Modeling Joule Heating in the Time Domain for Resistive and Capacitive Systems
In Part 8 of a 10-part course, Introduction to Modeling Resistive and Capacitive Devices, we discuss modeling transient Joule heating of nonlinear materials under steady-state conditions. Our example model is that of a resistor and capacitor connected to a current source. In starting with the stationary case, we include the Electric Currents and Electrostatics physics interfaces through which we compute the resistance and capacitance of the device, respectively. Upon obtaining the solution, we show you how to evaluate the time constant of the system.
Now we move the current model into the time domain, where we solve for the conduction currents and displacement currents over time. Upon doing so, we show how to compare the results from this time-dependent study to the first, stationary study, which served as the DC case. A withsol operator is used to accomplish this. At this time, we also discuss the relation between the tolerance and the time steps taken by the solver.

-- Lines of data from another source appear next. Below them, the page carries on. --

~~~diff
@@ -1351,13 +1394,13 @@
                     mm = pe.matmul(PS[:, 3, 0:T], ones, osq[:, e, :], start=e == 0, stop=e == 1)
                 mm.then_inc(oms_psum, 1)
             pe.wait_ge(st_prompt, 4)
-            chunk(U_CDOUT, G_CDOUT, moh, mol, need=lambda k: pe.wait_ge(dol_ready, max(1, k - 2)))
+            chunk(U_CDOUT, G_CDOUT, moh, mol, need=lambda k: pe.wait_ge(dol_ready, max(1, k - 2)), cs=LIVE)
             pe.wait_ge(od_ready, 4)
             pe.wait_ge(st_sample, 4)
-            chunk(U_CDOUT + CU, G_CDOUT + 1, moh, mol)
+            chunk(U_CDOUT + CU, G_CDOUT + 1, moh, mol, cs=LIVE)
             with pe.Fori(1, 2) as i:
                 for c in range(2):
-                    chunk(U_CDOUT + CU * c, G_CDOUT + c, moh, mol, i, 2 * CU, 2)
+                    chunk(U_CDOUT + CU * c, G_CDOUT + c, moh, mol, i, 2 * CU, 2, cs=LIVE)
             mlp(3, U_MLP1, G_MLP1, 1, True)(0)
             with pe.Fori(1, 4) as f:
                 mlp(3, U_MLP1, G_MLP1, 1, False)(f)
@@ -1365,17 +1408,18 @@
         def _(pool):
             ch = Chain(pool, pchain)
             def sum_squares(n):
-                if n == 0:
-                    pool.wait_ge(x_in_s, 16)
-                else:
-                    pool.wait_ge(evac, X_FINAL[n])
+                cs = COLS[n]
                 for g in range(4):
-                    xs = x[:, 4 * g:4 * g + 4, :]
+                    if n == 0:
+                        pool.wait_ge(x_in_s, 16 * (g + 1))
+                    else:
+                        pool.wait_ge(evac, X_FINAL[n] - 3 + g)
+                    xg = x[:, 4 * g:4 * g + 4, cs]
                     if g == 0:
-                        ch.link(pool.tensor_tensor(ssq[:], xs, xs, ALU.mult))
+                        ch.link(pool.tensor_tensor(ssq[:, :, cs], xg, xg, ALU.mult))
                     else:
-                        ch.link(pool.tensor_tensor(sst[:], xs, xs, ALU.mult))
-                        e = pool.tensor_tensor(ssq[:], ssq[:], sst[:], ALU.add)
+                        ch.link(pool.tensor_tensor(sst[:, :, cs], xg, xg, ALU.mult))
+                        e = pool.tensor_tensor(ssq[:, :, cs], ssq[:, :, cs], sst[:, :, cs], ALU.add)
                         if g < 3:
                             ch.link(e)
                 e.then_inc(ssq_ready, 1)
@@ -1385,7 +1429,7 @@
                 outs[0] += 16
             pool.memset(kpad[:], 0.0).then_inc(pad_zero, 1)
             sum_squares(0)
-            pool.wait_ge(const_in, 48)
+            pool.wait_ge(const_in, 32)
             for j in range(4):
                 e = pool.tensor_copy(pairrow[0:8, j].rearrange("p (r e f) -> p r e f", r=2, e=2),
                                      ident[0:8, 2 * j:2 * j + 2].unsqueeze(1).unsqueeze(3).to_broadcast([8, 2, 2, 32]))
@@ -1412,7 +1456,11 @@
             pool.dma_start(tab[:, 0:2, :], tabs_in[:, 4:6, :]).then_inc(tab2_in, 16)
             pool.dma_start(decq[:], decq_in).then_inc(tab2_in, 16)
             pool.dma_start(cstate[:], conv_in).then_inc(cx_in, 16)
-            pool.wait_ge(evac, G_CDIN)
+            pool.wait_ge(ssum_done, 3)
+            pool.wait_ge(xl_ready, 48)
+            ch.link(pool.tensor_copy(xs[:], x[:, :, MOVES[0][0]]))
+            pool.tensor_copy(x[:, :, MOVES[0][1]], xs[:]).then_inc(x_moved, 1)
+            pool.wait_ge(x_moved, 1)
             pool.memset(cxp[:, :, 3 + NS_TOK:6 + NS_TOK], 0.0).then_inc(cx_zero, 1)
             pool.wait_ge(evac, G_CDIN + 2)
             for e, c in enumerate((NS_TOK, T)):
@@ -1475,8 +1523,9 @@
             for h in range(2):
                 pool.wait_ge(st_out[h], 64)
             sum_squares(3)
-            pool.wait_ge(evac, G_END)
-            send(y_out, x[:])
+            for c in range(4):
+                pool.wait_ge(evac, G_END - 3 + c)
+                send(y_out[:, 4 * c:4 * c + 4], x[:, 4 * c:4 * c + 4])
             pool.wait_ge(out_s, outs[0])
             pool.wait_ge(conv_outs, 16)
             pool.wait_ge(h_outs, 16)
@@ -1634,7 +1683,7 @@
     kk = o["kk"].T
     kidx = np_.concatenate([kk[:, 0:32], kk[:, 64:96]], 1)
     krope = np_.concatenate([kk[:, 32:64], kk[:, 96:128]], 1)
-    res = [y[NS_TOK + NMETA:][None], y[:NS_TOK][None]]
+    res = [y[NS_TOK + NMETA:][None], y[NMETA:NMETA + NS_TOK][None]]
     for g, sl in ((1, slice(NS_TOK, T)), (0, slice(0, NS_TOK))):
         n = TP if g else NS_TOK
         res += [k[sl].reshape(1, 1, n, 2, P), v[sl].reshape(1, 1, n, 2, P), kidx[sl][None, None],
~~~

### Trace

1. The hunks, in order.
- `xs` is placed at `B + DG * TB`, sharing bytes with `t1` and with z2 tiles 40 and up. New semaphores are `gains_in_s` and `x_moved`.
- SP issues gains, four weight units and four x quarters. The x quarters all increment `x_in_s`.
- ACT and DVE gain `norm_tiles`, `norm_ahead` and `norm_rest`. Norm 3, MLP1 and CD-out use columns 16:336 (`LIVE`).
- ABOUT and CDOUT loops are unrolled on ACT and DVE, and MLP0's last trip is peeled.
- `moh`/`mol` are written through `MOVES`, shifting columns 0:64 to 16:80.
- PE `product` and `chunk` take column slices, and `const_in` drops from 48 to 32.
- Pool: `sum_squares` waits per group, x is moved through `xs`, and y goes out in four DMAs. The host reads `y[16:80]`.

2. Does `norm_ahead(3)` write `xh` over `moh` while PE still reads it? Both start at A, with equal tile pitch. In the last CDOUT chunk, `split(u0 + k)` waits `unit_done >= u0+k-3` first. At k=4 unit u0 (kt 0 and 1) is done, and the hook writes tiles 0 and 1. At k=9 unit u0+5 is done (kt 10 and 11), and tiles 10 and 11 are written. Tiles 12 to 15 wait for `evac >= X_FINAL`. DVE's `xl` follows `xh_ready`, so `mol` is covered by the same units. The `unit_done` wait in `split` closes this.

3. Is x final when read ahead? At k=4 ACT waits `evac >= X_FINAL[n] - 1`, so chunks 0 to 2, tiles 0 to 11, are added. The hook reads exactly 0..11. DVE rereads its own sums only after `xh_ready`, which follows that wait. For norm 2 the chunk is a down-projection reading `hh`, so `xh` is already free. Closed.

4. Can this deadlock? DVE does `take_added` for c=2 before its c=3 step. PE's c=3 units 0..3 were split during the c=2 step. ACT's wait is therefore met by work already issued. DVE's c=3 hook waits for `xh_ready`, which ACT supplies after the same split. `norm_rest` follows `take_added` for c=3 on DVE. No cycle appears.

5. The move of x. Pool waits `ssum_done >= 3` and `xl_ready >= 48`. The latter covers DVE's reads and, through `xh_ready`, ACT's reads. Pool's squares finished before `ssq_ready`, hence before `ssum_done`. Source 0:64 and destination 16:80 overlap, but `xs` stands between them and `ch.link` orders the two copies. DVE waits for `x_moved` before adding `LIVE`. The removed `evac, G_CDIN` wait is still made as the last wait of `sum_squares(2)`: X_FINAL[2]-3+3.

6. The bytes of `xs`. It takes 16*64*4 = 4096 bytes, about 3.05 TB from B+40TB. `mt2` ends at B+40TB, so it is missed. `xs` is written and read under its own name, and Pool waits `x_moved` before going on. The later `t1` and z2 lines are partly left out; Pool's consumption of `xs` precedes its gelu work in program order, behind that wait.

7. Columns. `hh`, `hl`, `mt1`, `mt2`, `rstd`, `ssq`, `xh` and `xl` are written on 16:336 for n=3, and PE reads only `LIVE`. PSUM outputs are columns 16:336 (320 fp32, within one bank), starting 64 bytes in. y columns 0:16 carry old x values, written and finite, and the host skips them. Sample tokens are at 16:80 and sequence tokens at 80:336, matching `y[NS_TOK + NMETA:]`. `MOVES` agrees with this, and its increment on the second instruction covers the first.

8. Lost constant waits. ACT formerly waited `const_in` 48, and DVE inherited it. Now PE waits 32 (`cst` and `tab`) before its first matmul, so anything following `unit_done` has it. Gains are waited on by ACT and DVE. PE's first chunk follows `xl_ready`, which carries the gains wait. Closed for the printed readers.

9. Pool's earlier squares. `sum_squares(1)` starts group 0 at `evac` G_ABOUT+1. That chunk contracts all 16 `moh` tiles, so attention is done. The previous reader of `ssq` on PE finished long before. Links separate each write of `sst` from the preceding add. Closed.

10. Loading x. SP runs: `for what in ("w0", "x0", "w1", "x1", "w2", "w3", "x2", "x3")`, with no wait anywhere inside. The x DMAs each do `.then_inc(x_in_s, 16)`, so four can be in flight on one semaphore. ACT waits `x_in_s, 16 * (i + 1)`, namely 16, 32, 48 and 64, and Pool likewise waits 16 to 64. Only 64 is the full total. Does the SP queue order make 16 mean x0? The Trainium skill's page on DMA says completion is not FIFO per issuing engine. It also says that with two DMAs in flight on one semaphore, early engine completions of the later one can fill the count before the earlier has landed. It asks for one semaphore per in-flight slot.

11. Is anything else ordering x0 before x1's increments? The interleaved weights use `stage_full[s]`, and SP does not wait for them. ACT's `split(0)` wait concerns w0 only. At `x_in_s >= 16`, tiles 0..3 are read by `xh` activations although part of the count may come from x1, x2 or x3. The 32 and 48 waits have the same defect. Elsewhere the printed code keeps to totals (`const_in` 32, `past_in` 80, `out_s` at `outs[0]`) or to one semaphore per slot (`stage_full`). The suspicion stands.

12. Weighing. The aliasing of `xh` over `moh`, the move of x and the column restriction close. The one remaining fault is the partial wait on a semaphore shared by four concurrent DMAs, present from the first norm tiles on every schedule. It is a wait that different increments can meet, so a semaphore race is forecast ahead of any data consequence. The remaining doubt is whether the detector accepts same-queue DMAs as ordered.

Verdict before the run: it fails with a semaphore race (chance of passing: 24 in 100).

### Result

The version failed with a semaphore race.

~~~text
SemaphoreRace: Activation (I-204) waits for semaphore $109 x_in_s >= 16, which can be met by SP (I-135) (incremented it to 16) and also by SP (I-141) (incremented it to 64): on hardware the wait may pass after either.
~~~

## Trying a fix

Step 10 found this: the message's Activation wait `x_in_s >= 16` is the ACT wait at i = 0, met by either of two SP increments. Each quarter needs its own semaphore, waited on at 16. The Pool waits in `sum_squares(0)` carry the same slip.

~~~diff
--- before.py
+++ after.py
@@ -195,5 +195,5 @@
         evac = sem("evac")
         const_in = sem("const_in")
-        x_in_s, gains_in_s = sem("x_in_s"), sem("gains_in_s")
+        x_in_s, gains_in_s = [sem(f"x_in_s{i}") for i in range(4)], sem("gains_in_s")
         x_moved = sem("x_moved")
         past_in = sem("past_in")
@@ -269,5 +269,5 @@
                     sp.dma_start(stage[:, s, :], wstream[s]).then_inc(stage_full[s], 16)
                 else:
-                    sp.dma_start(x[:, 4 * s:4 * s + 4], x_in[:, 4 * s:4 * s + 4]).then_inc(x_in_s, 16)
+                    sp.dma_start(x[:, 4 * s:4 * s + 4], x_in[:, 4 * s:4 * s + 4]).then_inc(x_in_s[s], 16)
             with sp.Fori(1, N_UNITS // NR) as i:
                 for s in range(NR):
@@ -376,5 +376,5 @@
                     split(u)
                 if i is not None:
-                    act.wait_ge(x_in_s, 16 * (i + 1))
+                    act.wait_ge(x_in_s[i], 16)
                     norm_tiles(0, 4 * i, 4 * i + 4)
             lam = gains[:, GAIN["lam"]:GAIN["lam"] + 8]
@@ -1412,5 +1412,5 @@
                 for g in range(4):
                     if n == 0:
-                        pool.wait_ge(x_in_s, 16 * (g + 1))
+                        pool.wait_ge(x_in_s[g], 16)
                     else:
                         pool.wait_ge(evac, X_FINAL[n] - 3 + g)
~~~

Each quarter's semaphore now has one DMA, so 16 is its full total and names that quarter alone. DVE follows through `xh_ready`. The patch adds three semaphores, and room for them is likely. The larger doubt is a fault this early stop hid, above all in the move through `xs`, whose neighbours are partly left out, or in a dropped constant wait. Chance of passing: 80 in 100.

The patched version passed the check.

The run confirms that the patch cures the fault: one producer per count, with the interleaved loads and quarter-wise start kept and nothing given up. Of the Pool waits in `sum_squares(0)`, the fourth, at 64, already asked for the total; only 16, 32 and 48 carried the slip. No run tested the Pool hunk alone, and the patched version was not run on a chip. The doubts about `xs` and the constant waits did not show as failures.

Next, we show how to introduce a variation into a simulation that is happening over time. We show two ways through which you can do this:
- Adding a Boolean expression to our Terminal boundary condition in the Electric Currents interface
- Using the Events interface
Following this, we add a Frequency-Transient study, and show how to solve the electric currents part of our model in the frequency domain by taking the cycle-averaged losses and passing into the heat transfer part of our model. We then demonstrate how to evaluate quantities such as the voltage, losses, maximum temperature, and variation over time in the device, and create plots for each of these quantities.
Then, we discuss the options for studies that can be added to our model to compute the multiphysics phenomena:
- Through a coupled approach, using a Frequency-Transient study
- Through a sequential approach, using a Frequency-Transient, One-Way Electromagnetic Heating study
We also break down how the physics are computed for each study type, discuss use cases for each study type, and create plots to visualize the difference in the solution of the two different studies. Different or additional physics features and settings may be required for using either approach named above to compute the model, which we also cover.